Isserman describes the lure of luxurious travel for the apparatchiks and the schizophrenic reversals in Party directives, such as in the case of the Soviet-Nazi pact. He discusses John Dewey and Sidney Hook’s Committee for Cultural Freedom’s manifesto published in the May 27, 1939 issue of the Nation, which rejected the “totalitarianism” of Germany, Italy, and the Soviet Union. He also discusses the “counterblast,” endorsed by 400 signatories, denouncing the “‘fantastic falsehood’ that the Soviet Union was in any sense comparable to the fascist powers” — hitting the newsstands three days after the German-Soviet Nonaggression Pact. He admits forthrightly that some Communists conducted espionage.
Yet, also, as the opening directive states, “The Communist movement helped win democratic reforms.” The 1930s, the period of the Party’s “greatest influence,” “fought for such causes like unemployment insurance, social security, and racial equality.”
Isserman is to be commended for refraining from insulting detractors, as Harold Meyerson did in reviewing Reds in the American Prospect and comparing the necessity of “screening out of reality we now associate with Fox News” to that of Communists.
A Short Shrift to the Real Anti-Communists
Still, Reds often does not model the even-handedness that its author lectures the reader to maintain.
This is because the sources — polemical statements and memoirs, written by Communist activists (or their Communist ghostwriters), and scholarly books written by activist, Communist-sympathizing historians, provide most of the evidence. At the same time, the contributions of former Communists or sympathizers on the right, who wrote volumes on the subject, are given short shrift. Whittaker Chambers barely gets a mention, but uninfluential Party diarists are discussed at length.

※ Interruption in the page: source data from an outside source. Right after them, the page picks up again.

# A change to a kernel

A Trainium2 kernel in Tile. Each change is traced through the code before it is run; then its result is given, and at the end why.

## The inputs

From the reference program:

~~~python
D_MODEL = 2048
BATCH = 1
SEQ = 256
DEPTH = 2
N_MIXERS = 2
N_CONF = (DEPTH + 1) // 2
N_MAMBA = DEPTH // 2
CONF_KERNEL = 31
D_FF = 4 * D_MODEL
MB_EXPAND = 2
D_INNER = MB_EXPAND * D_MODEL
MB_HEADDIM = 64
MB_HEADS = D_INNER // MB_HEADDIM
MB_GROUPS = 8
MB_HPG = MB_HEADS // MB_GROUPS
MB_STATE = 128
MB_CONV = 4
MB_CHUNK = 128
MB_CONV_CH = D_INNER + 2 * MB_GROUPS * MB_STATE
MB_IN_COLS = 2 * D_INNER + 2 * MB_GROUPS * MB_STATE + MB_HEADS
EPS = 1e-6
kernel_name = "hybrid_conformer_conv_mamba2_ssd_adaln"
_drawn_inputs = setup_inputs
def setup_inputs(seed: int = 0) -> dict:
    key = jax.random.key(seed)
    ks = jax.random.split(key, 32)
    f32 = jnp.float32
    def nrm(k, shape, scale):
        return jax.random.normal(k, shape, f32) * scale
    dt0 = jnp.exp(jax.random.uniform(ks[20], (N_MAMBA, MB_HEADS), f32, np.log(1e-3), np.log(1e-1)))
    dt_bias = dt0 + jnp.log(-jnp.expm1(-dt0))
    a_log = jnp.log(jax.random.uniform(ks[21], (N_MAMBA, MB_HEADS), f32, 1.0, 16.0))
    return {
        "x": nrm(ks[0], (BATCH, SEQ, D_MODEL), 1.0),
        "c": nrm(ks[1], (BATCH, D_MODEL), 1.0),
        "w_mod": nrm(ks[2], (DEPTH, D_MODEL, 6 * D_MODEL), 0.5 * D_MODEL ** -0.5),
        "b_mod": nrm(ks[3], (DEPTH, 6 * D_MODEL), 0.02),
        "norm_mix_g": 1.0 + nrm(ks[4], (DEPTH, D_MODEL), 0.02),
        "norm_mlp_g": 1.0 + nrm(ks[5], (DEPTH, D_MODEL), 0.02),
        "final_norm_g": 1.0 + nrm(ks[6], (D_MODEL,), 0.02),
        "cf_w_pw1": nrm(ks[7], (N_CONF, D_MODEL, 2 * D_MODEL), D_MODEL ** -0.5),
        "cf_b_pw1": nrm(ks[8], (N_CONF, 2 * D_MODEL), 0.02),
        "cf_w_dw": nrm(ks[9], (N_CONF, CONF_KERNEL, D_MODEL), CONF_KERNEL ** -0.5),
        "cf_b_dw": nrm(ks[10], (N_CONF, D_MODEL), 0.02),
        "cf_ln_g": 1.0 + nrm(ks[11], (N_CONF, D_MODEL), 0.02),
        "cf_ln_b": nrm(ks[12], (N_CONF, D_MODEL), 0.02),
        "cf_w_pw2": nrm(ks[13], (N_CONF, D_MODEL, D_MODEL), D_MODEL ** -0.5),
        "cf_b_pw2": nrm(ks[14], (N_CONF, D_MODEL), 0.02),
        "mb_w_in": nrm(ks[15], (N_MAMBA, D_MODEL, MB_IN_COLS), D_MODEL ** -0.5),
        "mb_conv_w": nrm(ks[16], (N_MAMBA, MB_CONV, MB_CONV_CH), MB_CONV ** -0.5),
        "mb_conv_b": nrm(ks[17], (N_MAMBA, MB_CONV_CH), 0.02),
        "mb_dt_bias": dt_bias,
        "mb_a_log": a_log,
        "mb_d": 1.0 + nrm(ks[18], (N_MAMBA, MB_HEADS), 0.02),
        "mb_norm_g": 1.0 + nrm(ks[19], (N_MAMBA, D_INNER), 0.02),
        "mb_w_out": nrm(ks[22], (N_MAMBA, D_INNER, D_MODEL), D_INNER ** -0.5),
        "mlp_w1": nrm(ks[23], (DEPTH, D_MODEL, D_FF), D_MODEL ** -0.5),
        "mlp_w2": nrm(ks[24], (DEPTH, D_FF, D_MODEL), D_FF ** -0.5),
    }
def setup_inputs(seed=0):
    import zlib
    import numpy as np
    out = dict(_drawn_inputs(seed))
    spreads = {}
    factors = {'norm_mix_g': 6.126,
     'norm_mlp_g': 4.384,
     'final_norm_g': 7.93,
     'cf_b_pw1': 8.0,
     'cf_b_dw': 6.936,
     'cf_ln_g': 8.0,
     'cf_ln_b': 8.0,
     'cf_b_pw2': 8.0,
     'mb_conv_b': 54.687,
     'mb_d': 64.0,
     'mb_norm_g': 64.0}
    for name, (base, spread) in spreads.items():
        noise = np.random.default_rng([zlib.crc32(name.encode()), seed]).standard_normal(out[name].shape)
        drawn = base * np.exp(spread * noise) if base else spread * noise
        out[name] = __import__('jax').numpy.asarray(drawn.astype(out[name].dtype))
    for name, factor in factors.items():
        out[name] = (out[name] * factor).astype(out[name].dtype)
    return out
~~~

The focus is on strawman Joseph McCarthy and the “hysteria” of the House Committee on Un-American Activities. The McCarran Act’s requirement that “fifteen national and district Party leaders” register with the Subversive Activities Control Board is cast as an unjust demand for self-incrimination “as criminal conspirators and foreign agents.” An inordinate amount of ink is spilled on the sufferings of writers like Arthur Miller during the “postwar Red Scare” and on the aptness of the witch hunt analogy in his play The Crucible.
When it comes to the fall of Communism, Mikhail Gorbachev is presented as the hero who hears the voice of the people and magically vanquishes communism. The naïve reader would think that President Reagan had nothing to do with it. The one mention of Reagan comes as criticism of his action as California Governor when he threatened to “cut the UCLA budget if [Communist Party member Angela] Davis continued to teach on its campus.” (READ MORE: A Witness Emerges From Another Communist Gulag)

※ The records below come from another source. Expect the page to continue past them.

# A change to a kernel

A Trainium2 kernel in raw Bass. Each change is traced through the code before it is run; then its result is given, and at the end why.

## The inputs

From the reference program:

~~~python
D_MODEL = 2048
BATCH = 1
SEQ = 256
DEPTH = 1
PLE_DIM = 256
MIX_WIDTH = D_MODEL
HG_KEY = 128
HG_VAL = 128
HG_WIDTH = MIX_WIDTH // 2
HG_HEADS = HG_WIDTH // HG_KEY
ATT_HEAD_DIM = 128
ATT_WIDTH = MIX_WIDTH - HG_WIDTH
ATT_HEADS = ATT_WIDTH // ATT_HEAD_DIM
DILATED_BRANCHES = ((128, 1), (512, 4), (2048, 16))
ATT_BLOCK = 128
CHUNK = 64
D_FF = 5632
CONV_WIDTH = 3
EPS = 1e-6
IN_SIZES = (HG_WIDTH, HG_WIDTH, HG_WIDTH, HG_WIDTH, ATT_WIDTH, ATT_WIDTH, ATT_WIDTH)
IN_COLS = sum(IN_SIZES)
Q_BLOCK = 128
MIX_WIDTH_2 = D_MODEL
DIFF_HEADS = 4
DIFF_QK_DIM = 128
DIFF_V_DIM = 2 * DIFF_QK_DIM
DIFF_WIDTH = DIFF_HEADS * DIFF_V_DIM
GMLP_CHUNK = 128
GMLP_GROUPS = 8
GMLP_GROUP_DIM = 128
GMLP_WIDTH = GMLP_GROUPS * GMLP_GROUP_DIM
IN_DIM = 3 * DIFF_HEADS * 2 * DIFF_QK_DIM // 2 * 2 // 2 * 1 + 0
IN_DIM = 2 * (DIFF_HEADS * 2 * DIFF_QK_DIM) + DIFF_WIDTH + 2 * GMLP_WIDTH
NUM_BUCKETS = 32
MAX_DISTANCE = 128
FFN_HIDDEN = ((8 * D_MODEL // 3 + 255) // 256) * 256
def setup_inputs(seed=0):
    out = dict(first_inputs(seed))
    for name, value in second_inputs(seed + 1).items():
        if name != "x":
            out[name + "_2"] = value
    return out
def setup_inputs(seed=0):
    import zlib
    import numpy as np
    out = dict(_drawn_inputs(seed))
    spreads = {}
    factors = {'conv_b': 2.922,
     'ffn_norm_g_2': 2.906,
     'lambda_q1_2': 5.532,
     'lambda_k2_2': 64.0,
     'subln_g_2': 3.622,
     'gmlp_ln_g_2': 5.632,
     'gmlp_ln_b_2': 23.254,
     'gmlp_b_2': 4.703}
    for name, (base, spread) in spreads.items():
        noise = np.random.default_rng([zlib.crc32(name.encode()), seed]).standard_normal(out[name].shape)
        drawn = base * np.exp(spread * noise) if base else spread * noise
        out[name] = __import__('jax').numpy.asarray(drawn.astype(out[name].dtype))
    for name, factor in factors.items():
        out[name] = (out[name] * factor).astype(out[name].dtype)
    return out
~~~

There is a mention of one ex-Communist who became a conservative, Frank S. Meyer, but the discussion is truncated. Meyer’s differences with the authoritarian structure of the party as revealed in his letter in 1943 to party chief Earl Browder is discussed. Isserman explains that “The Bolshevik model of a disciplined cadre organization excluded most ordinary Americans.” Meyer proposed a new kind of structure based on “‘traditional American concepts of democracy,’” which Isserman interprets as being “a lot like the British Labour Party, which he had joined all those years earlier in Oxford before becoming a Communist.” And this is where he leaves the discussion of one of the most important thinkers of the mid-20th century conservative movement.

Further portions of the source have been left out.